Her lungs burned again from the cigarettes, and her head spun bright from a lack of sleep. But the new patch was doing its job. And doubling up on the pills had rounded off most of the jagged edges of her anger and brought the usual rock-steadiness back to her hands, her eyes, and her thoughts. The old doctor who worked for the General had been adjusting her dosage continuously over the past six months and told her that was a natural thing and not to worry about it. She'd have to tell him she needed another adjustment.
Jael made her way across the soggy ground thatched with knee-high grasses and saplings, perfect cover for quail and copperheads. She'd already flushed one covey, but snakes didn't concern her. A symphony of
birdsongs, mockingbirds, the screeches of jays, filled the morning. Then
the sound of Quincy Thompson's car growing louder again, coming
from the cabin area.
She knelt low in the bushes and unslung the M21, flipped open the Leupold's covers, and sighted in. Through the hazy shroud of fog, she made out an angry black face. She tracked the face as it drew abreast, then headed off in the distance.
"Bang," she said softly as she closed the sight covers and reslung the M21. She stopped for a moment and concentrated her mind on hearing. She'd heard faint rustles since leaving her SUV. But it lacked any sort of pattern connected to danger.

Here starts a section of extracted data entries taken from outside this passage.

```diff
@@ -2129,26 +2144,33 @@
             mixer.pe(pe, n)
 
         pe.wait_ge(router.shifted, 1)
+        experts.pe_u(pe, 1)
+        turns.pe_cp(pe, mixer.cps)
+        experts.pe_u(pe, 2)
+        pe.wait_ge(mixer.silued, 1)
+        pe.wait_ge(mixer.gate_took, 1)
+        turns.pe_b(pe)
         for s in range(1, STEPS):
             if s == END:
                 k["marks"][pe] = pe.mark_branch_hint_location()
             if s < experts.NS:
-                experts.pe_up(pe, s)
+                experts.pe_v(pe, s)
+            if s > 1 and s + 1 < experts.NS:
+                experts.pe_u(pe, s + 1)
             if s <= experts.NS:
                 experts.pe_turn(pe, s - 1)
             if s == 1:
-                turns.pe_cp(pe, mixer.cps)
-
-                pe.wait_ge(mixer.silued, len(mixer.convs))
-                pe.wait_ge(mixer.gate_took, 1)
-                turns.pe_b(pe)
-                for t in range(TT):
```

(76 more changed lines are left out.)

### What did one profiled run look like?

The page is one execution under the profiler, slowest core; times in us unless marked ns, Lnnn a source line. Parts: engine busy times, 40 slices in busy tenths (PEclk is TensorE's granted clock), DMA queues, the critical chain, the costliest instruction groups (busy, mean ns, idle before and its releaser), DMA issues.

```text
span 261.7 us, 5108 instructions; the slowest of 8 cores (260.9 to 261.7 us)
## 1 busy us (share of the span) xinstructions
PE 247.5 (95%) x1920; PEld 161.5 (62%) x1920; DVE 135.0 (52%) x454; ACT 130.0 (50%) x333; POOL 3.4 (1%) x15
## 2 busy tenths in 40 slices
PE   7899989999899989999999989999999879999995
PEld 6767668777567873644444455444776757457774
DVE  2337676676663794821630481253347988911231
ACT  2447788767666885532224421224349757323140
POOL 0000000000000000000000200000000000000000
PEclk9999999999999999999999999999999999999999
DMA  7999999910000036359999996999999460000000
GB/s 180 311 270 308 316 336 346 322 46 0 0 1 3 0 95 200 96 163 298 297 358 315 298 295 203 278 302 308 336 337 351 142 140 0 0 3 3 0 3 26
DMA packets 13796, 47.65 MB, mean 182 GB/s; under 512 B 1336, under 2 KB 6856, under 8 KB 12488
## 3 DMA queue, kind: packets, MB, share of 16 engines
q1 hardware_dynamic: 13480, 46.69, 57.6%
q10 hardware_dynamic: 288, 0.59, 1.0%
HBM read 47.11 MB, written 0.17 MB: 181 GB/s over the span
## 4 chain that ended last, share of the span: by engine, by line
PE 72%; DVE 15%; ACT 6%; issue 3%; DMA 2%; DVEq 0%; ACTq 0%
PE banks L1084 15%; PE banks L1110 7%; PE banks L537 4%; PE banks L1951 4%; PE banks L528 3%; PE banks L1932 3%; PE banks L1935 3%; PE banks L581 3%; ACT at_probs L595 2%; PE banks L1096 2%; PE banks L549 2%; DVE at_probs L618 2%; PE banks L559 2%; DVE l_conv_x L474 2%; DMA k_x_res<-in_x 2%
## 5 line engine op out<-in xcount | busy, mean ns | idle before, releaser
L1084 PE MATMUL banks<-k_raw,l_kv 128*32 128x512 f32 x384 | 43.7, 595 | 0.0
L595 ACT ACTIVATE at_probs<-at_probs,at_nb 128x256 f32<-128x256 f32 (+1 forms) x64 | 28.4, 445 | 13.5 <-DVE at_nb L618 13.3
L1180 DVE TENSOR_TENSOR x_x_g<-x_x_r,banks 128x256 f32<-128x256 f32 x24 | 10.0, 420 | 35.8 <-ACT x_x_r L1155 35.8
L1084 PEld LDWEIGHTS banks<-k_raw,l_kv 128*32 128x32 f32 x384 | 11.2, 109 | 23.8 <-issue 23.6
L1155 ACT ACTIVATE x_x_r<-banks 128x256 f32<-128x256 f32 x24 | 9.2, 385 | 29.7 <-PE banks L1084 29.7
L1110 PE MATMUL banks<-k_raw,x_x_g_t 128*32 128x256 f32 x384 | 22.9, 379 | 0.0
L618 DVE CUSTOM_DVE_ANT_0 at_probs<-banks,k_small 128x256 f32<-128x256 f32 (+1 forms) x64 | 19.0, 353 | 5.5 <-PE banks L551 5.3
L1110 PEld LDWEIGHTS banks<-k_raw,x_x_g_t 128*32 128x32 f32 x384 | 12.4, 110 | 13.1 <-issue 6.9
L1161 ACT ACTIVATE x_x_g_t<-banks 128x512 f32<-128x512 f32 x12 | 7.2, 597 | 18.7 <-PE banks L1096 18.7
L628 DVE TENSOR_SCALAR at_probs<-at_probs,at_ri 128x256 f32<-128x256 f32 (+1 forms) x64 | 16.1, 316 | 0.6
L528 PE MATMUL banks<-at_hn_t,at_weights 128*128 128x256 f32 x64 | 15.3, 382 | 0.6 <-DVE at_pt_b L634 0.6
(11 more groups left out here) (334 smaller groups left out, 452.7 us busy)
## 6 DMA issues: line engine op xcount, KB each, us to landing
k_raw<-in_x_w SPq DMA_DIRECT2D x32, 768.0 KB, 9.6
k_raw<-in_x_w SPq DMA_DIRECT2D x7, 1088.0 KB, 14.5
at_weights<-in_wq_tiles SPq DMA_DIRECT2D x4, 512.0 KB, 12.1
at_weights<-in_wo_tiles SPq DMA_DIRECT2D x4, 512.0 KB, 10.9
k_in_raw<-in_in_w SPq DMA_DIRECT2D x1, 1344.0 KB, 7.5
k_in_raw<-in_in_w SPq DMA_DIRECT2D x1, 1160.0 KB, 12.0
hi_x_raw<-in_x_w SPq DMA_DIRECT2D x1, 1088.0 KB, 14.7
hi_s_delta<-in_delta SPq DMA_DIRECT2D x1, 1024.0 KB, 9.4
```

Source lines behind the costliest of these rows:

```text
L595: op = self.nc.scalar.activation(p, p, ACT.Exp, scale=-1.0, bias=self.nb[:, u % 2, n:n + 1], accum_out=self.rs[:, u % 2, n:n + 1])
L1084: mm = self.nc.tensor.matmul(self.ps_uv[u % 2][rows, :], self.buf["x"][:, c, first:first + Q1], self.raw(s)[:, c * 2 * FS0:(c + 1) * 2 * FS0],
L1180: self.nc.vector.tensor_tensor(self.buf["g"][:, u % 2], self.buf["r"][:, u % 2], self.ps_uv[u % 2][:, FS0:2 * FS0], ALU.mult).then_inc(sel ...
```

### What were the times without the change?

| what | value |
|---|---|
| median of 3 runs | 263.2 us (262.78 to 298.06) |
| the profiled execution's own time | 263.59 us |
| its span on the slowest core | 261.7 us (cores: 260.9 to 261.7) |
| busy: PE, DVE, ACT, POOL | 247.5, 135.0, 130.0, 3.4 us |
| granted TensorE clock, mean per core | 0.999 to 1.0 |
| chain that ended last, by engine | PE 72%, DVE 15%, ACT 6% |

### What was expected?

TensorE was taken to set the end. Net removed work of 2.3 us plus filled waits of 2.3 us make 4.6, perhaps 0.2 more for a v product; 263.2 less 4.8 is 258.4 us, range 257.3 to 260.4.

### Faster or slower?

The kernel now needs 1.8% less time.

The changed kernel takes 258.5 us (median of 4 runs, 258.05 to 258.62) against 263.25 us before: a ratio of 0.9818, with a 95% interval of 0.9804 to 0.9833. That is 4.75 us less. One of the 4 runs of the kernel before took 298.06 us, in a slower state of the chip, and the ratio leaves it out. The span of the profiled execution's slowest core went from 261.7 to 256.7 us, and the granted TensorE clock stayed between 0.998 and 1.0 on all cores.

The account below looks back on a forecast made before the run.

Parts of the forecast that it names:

The woods here were filled with birds, deer, possums, raccoons, and every other manner of woodland creature. That's what she heard now as she filtered through the chatter of the trees and brush.
Finally, she opened her eyes and continued on through the woods toward the plot of land and dwelling that had turned up on her Internet search for Quincy Thompson.
CHAPTER 55
Jasmine stood with her back to me, shoulders slumped, staring down at the pink sheet of paper. The fading sound of Quincy's car left us holding on to a brittle silence filled with ancient hurt and modern pain. I wanted to reach out, but Quincy's insults made me second-guess my own motives.